__DIRECTIONS FOR THIS TASK__. Two lines mark the range in the entries below: the one holding "4. Are banks" and the one holding "8. DVE in q=1: count". Set down those two and all lines between them, exactly.

SUPPLIED DATA: Begin

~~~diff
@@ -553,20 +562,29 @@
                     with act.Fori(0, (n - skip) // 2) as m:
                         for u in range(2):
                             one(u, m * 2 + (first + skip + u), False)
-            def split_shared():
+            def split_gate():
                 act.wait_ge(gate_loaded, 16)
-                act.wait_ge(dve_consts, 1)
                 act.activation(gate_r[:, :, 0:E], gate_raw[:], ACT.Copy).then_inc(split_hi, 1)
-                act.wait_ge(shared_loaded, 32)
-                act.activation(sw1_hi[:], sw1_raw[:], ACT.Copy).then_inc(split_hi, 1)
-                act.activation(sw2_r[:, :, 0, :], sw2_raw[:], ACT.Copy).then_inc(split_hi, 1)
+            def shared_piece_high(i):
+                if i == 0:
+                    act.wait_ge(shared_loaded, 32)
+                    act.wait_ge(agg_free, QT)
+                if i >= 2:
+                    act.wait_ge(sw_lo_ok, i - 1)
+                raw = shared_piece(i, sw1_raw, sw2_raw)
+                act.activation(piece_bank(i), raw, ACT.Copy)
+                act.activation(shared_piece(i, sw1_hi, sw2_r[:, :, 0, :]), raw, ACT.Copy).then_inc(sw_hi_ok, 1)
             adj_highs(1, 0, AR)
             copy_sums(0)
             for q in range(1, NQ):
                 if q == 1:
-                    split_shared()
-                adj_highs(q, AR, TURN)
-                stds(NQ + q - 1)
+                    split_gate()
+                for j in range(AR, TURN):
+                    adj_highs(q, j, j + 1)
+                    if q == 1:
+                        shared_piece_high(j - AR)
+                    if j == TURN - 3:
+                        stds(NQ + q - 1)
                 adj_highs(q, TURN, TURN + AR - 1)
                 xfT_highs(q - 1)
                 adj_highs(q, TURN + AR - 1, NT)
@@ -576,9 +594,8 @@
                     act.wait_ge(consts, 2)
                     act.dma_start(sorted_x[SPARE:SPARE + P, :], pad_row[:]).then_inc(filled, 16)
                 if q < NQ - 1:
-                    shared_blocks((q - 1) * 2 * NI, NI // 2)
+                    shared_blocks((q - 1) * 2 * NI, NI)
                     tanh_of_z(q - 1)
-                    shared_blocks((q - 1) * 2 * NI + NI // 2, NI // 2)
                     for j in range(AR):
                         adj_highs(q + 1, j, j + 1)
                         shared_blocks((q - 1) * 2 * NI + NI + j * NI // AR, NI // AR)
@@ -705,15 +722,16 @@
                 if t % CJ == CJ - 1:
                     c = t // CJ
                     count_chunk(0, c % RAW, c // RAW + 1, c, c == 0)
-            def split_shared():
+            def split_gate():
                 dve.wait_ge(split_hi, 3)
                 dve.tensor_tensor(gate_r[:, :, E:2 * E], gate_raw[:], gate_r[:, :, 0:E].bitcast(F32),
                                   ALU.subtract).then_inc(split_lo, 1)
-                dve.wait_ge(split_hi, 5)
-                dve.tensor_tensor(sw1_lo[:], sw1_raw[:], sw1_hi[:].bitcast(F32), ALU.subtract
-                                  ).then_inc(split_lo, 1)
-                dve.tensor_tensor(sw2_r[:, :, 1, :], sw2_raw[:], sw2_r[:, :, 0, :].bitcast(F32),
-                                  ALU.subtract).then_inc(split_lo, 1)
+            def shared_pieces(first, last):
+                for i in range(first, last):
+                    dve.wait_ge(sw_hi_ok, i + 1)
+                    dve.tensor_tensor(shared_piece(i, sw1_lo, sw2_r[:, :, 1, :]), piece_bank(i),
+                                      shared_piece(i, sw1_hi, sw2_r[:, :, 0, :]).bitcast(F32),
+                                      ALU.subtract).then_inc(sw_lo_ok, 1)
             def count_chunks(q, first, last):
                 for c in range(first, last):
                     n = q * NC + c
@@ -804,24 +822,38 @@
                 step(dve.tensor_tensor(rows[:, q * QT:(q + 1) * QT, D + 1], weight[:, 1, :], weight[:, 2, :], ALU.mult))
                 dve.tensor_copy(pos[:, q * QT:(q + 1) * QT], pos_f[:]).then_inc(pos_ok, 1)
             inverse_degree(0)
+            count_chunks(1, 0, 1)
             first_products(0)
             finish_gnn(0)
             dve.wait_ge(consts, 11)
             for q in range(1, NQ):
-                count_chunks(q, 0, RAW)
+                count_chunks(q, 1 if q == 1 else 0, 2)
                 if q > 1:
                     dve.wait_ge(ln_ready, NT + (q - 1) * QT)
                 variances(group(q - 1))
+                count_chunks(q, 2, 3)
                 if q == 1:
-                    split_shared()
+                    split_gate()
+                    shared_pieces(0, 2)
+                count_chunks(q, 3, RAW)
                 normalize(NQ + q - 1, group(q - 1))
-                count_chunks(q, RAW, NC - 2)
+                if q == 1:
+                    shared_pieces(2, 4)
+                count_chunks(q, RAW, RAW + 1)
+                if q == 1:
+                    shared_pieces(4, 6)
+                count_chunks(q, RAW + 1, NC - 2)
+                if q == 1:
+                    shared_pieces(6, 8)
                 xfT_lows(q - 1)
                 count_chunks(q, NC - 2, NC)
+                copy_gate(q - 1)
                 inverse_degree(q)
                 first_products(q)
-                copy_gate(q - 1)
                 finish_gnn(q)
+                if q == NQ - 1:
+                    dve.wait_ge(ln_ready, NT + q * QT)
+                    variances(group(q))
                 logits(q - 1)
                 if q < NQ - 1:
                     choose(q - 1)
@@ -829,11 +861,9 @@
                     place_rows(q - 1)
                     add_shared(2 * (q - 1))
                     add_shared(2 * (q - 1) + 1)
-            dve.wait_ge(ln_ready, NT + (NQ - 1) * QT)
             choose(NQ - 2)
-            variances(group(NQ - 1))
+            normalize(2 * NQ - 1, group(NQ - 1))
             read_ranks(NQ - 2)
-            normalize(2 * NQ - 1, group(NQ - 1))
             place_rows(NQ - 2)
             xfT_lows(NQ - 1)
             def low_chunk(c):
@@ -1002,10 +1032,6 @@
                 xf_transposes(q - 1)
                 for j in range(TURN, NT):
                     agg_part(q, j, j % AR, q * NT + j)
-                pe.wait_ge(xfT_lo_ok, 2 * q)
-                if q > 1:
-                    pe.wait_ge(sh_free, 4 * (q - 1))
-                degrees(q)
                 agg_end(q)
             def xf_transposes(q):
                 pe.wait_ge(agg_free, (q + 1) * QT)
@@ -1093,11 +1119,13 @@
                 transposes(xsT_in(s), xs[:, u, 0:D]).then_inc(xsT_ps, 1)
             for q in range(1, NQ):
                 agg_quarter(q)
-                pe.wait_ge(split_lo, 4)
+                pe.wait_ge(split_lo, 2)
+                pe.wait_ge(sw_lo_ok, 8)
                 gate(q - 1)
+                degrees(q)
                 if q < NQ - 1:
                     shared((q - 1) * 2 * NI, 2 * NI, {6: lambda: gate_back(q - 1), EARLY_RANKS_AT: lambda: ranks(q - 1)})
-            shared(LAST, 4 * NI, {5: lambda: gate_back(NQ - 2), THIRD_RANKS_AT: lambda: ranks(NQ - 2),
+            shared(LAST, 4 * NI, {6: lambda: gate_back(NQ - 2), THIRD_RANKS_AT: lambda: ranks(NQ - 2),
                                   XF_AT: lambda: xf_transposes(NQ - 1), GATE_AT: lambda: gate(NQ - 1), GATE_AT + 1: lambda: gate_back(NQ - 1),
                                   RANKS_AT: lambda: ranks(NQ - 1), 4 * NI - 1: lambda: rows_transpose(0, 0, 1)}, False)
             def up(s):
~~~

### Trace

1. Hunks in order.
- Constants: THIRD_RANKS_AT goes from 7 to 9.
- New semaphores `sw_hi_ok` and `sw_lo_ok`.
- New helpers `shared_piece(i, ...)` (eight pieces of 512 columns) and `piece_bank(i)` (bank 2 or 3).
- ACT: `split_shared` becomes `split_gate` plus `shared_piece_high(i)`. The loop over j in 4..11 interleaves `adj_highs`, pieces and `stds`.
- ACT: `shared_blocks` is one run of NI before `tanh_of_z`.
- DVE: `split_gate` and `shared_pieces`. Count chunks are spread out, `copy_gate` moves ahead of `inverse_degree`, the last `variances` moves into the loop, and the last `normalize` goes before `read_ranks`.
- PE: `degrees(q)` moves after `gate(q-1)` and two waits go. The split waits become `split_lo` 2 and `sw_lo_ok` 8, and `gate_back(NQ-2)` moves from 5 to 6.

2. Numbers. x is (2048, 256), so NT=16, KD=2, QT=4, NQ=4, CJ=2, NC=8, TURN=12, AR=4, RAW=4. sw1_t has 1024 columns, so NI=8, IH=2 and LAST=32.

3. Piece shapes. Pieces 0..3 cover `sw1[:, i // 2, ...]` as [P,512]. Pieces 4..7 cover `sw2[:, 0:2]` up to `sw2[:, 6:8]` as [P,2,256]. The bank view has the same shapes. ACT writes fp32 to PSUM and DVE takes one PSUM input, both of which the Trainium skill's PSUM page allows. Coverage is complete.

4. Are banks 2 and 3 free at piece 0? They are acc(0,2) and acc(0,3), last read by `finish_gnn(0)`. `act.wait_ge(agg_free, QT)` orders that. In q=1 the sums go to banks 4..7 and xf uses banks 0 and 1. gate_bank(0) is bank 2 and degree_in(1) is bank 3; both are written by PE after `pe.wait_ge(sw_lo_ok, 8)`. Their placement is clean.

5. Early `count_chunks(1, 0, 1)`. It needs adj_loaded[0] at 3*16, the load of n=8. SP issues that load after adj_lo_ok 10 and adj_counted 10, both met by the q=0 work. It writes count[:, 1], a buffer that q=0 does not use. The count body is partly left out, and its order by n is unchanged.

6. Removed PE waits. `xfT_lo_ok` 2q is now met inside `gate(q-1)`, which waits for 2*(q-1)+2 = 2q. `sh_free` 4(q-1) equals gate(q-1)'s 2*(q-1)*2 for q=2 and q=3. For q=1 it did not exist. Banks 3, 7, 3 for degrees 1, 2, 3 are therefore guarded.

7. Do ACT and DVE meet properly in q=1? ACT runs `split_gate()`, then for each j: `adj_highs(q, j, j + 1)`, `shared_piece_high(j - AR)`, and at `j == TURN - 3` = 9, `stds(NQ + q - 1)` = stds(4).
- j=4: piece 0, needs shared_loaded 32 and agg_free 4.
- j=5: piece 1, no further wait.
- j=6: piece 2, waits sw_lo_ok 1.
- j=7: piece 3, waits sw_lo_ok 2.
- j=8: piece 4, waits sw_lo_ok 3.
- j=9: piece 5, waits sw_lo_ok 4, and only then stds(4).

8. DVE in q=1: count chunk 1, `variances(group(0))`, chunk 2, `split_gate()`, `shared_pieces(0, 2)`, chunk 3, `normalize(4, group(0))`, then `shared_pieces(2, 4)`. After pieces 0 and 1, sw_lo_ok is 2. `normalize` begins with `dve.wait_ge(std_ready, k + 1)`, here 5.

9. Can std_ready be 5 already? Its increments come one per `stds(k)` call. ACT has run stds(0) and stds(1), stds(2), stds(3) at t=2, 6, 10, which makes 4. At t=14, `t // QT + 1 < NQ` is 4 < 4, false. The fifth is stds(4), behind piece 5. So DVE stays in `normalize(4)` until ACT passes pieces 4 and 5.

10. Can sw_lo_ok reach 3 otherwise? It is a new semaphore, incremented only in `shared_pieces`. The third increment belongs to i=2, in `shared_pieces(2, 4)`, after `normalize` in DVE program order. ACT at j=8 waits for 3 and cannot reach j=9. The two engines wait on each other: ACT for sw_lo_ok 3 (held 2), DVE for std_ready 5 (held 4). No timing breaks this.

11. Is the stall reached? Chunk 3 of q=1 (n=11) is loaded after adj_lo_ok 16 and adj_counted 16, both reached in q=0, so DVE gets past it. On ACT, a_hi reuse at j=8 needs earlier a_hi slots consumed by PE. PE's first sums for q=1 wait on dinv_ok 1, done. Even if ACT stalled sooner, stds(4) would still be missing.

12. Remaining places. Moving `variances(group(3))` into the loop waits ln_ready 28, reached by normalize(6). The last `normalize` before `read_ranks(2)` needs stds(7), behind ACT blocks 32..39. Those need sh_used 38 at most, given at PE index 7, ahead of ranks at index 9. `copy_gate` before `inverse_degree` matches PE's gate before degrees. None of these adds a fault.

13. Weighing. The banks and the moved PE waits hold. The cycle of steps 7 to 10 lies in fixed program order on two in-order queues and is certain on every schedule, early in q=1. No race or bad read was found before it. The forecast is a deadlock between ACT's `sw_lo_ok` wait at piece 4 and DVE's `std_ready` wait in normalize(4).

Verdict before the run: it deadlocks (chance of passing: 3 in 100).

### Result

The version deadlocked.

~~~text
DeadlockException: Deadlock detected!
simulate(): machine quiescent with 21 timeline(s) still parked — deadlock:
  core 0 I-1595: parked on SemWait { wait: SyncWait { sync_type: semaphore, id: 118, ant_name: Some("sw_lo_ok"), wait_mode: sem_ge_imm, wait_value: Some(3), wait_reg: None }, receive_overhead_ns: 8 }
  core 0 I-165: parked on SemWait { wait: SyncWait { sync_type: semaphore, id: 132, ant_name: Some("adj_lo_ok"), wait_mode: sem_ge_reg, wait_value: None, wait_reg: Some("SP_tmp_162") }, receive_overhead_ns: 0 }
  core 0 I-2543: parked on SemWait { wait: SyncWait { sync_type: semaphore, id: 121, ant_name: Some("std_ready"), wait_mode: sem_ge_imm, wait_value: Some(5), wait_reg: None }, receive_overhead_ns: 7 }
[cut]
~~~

SUPPLIED DATA: End

__TASK RESPONSE__.
4. Are banks 2 and 3 free at piece 0? They are acc(0,2) and acc(0,3), last read by `finish_gnn(0)`. `act.wait_ge(agg_free, QT)` orders that. In q=1 the sums go to banks 4..7 and xf uses banks 0 and 1. gate_bank(0) is bank 2 and degree_in(1) is bank 3; both are written by PE after `pe.wait_ge(sw_lo_ok, 8)`. Their placement is clean.

5. Early `count_chunks(1, 0, 1)`. It needs adj_loaded[0] at 3*16, the load of n=8. SP issues that load after adj_lo_ok 10 and adj_counted 10, both met by the q=0 work. It writes count[:, 1], a buffer that q=0 does not use. The count body is partly left out, and its order by n is unchanged.

6. Removed PE waits. `xfT_lo_ok` 2q is now met inside `gate(q-1)`, which waits for 2*(q-1)+2 = 2q. `sh_free` 4(q-1) equals gate(q-1)'s 2*(q-1)*2 for q=2 and q=3. For q=1 it did not exist. Banks 3, 7, 3 for degrees 1, 2, 3 are therefore guarded.

7. Do ACT and DVE meet properly in q=1? ACT runs `split_gate()`, then for each j: `adj_highs(q, j, j + 1)`, `shared_piece_high(j - AR)`, and at `j == TURN - 3` = 9, `stds(NQ + q - 1)` = stds(4).
- j=4: piece 0, needs shared_loaded 32 and agg_free 4.
- j=5: piece 1, no further wait.
- j=6: piece 2, waits sw_lo_ok 1.
- j=7: piece 3, waits sw_lo_ok 2.
- j=8: piece 4, waits sw_lo_ok 3.
- j=9: piece 5, waits sw_lo_ok 4, and only then stds(4).

8. DVE in q=1: count chunk 1, `variances(group(0))`, chunk 2, `split_gate()`, `shared_pieces(0, 2)`, chunk 3, `normalize(4, group(0))`, then `shared_pieces(2, 4)`. After pieces 0 and 1, sw_lo_ok is 2. `normalize` begins with `dve.wait_ge(std_ready, k + 1)`, here 5.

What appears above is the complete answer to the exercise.